Community Development Block Grant Program: A Historical
Celebrating 25 Years of Success
By Nicole Maharaj
The Community Development Block Grant Program was created to 1) benefit low- and moderate income persons; 2) eliminate slum and blight; and 3) meet other urgent local community development needs. It was designed to permit the level of local government closest to the needs of its citizens and community the ability to devise flexible and constructive neighborhood approaches to meet and prevent physical, economic and social deterioration. The program came into existence through the Housing and Community Development Act of 1974, when seven categorical programs (which communities competed nationally in specific project categories)-including the Urban Renewal and Model Cities programs were merged into one program - the Community Development Block Grant. CDBG was spearheaded by the efforts of President Richard Nixon, and signed into law by President Gerald Ford. Today, it is one of the largest and most successful federal grant programs to states, cities and counties, and the program over the years has survived several proposed cuts. As you know, the program is administered by the U.S. Department of Housing and Urban Development through the Office of Community Planning and Development (CPD-HUD). According to documented studies, CDBG has been highly effective in meetings its original intended purpose of primarily targeting the most distressed cities, neighborhoods and individuals, and research concludes that CDBG-funded investments, in certain types of neighborhoods and under the right circumstances, have produced tangible results in neighborhood stabilization and revitalization initiatives. Many CDBG-assisted businesses report that their projects would not have happened at all, or would have happened on a much smaller scale, without the assistance of the program.

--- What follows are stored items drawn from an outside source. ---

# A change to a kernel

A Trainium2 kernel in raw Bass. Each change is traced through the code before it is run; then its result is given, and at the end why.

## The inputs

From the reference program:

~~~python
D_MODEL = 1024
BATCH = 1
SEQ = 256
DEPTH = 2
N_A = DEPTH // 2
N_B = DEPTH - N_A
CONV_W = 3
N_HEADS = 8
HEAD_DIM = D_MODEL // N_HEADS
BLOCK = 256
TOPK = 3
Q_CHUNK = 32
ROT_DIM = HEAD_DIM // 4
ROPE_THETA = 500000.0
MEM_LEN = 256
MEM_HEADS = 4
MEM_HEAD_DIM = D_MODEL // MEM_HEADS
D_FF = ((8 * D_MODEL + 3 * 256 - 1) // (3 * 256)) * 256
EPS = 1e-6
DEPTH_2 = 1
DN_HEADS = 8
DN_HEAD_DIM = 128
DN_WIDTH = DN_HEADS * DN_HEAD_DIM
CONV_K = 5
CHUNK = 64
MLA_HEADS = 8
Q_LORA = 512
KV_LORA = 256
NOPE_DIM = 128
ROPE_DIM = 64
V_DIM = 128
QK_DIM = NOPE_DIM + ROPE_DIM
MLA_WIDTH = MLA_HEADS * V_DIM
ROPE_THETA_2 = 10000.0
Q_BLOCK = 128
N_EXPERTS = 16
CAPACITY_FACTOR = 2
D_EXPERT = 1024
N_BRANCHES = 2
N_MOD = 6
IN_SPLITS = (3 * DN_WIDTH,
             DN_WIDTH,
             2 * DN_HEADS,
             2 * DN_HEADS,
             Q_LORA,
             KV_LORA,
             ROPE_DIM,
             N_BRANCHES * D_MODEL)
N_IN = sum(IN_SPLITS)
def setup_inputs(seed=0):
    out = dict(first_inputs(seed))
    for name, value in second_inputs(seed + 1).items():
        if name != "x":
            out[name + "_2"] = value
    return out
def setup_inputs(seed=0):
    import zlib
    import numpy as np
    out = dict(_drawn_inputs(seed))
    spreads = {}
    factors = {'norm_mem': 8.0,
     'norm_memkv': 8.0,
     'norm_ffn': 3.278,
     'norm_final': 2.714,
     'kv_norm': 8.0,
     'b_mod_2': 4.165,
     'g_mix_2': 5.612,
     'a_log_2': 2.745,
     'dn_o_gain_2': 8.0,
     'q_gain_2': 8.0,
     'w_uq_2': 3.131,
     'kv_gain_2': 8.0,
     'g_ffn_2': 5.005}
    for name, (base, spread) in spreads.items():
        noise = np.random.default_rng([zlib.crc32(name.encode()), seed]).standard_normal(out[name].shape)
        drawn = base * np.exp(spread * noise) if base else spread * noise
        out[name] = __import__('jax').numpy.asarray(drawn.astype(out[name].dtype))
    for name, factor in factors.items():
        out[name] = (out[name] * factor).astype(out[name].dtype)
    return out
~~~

The flexibility of the program allows for a vast array of complex issues to be addressed ranging from housing, economic development, social services, infrastructure, property acquisition and clearance, and other activities, which in combination, can help to stabilize or revitalize neighborhoods. The program directly impacts the lives of people by providing funding for libraries, elderly programs, child care and health care centers, after-to-school programs, homeless assistance, drug and crime prevention and counseling programs, improving streets and water and sewer systems. Some 900 entitlement communities receive direct funding by formula, and thousands of smaller communities receive funds through their respective states under the State CDBG program. Most often, CDBG represents 20 percent of the total federal assistance for a typical city over the population of 50,000. In addition, more than 10,000 non-profit groups and other public and private organizations receive grants indirectly from HUD each year through the program.